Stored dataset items
------------------------------------------------------------

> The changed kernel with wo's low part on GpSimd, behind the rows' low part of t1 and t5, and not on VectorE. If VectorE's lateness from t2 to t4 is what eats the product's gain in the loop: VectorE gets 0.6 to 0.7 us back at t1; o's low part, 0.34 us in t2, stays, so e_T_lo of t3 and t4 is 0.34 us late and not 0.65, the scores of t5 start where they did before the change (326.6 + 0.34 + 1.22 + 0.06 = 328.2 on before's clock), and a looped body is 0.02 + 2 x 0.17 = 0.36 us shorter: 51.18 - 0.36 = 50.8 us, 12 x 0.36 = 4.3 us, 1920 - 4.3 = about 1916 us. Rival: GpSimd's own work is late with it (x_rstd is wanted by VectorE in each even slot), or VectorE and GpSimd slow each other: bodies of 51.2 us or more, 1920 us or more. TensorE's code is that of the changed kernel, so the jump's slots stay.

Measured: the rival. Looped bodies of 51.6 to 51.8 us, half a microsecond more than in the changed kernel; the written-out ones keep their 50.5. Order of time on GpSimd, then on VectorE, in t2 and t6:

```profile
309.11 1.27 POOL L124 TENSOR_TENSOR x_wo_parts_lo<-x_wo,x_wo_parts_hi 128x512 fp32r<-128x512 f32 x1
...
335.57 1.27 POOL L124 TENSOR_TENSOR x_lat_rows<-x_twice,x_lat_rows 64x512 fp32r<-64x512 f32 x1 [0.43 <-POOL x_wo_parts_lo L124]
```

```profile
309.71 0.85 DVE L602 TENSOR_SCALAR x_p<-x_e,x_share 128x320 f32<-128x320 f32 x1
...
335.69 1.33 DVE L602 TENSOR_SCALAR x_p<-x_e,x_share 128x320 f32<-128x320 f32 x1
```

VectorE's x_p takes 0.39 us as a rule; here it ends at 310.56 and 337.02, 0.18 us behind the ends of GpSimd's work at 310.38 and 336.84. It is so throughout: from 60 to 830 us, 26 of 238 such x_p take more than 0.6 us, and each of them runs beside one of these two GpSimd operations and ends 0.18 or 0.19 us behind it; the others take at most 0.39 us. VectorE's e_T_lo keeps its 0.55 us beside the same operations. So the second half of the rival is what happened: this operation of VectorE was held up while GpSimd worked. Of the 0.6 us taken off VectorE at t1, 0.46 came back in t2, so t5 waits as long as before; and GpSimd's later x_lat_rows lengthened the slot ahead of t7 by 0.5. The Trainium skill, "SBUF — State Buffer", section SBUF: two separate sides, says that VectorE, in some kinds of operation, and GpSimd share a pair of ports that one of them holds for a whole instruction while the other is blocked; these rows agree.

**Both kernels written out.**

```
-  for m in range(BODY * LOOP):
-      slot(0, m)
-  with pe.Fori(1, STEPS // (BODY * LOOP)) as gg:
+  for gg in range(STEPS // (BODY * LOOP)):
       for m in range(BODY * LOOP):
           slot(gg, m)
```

------------------------------------------------------------

## The task
Write every record out again, letter for letter.

## Solved problem
> The changed kernel with wo's low part on GpSimd, behind the rows' low part of t1 and t5, and not on VectorE. If VectorE's lateness from t2 to t4 is what eats the product's gain in the loop: VectorE gets 0.6 to 0.7 us back at t1; o's low part, 0.34 us in t2, stays, so e_T_lo of t3 and t4 is 0.34 us late and not 0.65, the scores of t5 start where they did before the change (326.6 + 0.34 + 1.22 + 0.06 = 328.2 on before's clock), and a looped body is 0.02 + 2 x 0.17 = 0.36 us shorter: 51.18 - 0.36 = 50.8 us, 12 x 0.36 = 4.3 us, 1920 - 4.3 = about 1916 us. Rival: GpSimd's own work is late with it (x_rstd is wanted by VectorE in each even slot), or VectorE and GpSimd slow each other: bodies of 51.2 us or more, 1920 us or more. TensorE's code is that of the changed kernel, so the jump's slots stay.

Measured: the rival. Looped bodies of 51.6 to 51.8 us, half a microsecond more than in the changed kernel; the written-out ones keep their 50.5. Order of time on GpSimd, then on VectorE, in t2 and t6:

```profile
309.11 1.27 POOL L124 TENSOR_TENSOR x_wo_parts_lo<-x_wo,x_wo_parts_hi 128x512 fp32r<-128x512 f32 x1
...
335.57 1.27 POOL L124 TENSOR_TENSOR x_lat_rows<-x_twice,x_lat_rows 64x512 fp32r<-64x512 f32 x1 [0.43 <-POOL x_wo_parts_lo L124]
```

```profile
309.71 0.85 DVE L602 TENSOR_SCALAR x_p<-x_e,x_share 128x320 f32<-128x320 f32 x1
...
335.69 1.33 DVE L602 TENSOR_SCALAR x_p<-x_e,x_share 128x320 f32<-128x320 f32 x1
```

VectorE's x_p takes 0.39 us as a rule; here it ends at 310.56 and 337.02, 0.18 us behind the ends of GpSimd's work at 310.38 and 336.84. It is so throughout: from 60 to 830 us, 26 of 238 such x_p take more than 0.6 us, and each of them runs beside one of these two GpSimd operations and ends 0.18 or 0.19 us behind it; the others take at most 0.39 us. VectorE's e_T_lo keeps its 0.55 us beside the same operations. So the second half of the rival is what happened: this operation of VectorE was held up while GpSimd worked. Of the 0.6 us taken off VectorE at t1, 0.46 came back in t2, so t5 waits as long as before; and GpSimd's later x_lat_rows lengthened the slot ahead of t7 by 0.5. The Trainium skill, "SBUF — State Buffer", section SBUF: two separate sides, says that VectorE, in some kinds of operation, and GpSimd share a pair of ports that one of them holds for a whole instruction while the other is blocked; these rows agree.

**Both kernels written out.**

```
-  for m in range(BODY * LOOP):
-      slot(0, m)
-  with pe.Fori(1, STEPS // (BODY * LOOP)) as gg:
+  for gg in range(STEPS // (BODY * LOOP)):
       for m in range(BODY * LOOP):
           slot(gg, m)
```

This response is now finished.